Oder wurde bei der Untersuchung invasiv ins Kniegelenk geschaut (Arthroskopie)? Wurden Spritzen ins Knie gegeben? etc.

er kommt ins Krankenhaus… er bekommt
Schmerzmittel… es ist Wochenende… die Schwellung greift auf
das gesamte Bein über… sein Allgemeinzustand verschlechtert
sich zusehend…

was ist am Wochenende veranlaßt worden, um die Infektion zu erkennen und zu behandeln?
Ich kann mir nicht vorstellen, daß da nichts geschah, ansonsten wäre das ganz klar ein Fall für den Anwalt.

am Montag heißt es dann plötzlich sein Bein
müsste amputiert werden(!?)… die Operation erfolgt noch am
selben Tag… zwölf Stunden später ist er tot… die
Begründung des behandelnden Arztes lautete: eine
Streptokokken-Infektion!

Wußte er das schon vorher oder ist das erst im Nachhinein festgestellt worden (und wie)? Und wenn man das vorher wußte (siehe oben), ist vorher schon was unternommen worden?
Wenn nicht - Anwalt.

Die Fragen mußt du natürlich nicht beantworten, sondern sie sollen lediglich als Hilfe für die Vorgehensweise dienen. Vollständig sind sie auch nicht, da man als Außenstehender zu wenig weiß (ev. Vorerkrankungen des Mannes, zusätzliche Infektion anderer Organe was aufs Knie übergeschlagen ist… etc). Es sind nur so die Sachen, bei denen ich als erstes nachhaken würde.

Ich muß aber auch dazu sagen, daß auch manchmal Menschen plötzlich versterben aus scheinbar völlig aus dem Himmel gegriffenen Gründen und teilweise mit recht tragischen Verläufen, obwohl alles mögliche aus medizinischer Sicht gemacht worden ist. Ich hatte auch schon zwei oder drei Patienten, junge Leute, die mit Bagatellen ins KH kamen und plötzlich ergab sich aus nicht vorhersehbaren Gründen ein dramatischer Verlauf, der nicht mehr beherrschbar war…
Es wurden keine Fehler gemacht, aber dennoch konnte nichts mehr getan werden…

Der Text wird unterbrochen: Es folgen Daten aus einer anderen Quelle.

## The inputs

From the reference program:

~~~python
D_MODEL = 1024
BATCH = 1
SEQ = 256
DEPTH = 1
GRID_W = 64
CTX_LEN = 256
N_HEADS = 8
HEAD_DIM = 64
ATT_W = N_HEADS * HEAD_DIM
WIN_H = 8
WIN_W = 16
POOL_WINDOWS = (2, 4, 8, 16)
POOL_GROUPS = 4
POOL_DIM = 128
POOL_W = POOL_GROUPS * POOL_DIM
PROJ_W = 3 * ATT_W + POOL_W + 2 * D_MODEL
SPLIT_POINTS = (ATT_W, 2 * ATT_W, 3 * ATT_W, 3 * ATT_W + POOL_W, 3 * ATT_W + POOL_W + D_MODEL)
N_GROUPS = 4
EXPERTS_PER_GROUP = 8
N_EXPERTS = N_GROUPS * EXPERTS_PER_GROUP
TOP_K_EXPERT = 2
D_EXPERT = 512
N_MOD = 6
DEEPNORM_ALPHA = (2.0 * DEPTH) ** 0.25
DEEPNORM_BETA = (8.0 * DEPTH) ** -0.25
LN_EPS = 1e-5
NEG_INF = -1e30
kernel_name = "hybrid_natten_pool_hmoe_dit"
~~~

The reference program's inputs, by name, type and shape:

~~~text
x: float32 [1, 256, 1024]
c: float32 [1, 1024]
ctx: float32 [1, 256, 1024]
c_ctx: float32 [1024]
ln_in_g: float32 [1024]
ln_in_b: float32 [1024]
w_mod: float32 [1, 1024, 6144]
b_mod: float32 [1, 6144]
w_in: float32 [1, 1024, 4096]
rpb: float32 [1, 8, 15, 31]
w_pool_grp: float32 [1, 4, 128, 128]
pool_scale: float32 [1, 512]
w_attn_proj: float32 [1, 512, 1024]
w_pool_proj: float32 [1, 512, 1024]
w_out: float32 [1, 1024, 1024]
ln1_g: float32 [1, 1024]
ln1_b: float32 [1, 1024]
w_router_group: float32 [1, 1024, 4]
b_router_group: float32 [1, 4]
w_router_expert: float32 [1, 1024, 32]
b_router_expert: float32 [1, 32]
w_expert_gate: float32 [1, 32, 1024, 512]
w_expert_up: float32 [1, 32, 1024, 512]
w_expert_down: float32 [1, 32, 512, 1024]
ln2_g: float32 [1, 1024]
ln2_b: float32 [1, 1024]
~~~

Es ist tragisch und schrecklich, aber sowas passiert auch.

Ist euch jetzt sicher keine Hilfe, denn in eurem Fall - so wie du das schilderst -, klingt es so danach, als ob etwas schief gelaufen ist.
Jedenfalls würde ich mich mit der Erklärung „war halt 'ne Strepokokkeninfektion“ nicht so schnell abspeisen lassen, wenn es einen jungen gesunden Mann betrifft. Da würde ich schon genauer nachfragen.

Fast schon wichtiger als die Schuldfrage ist jedoch, wie die Angehörigen das verarbeiten. Ich weiß jetzt nciht, ob du dazu gehörst, aber daran sollte man auch denken und neben vielen Gesprächen untereinander auch ev. professionelle Hilfe suchen.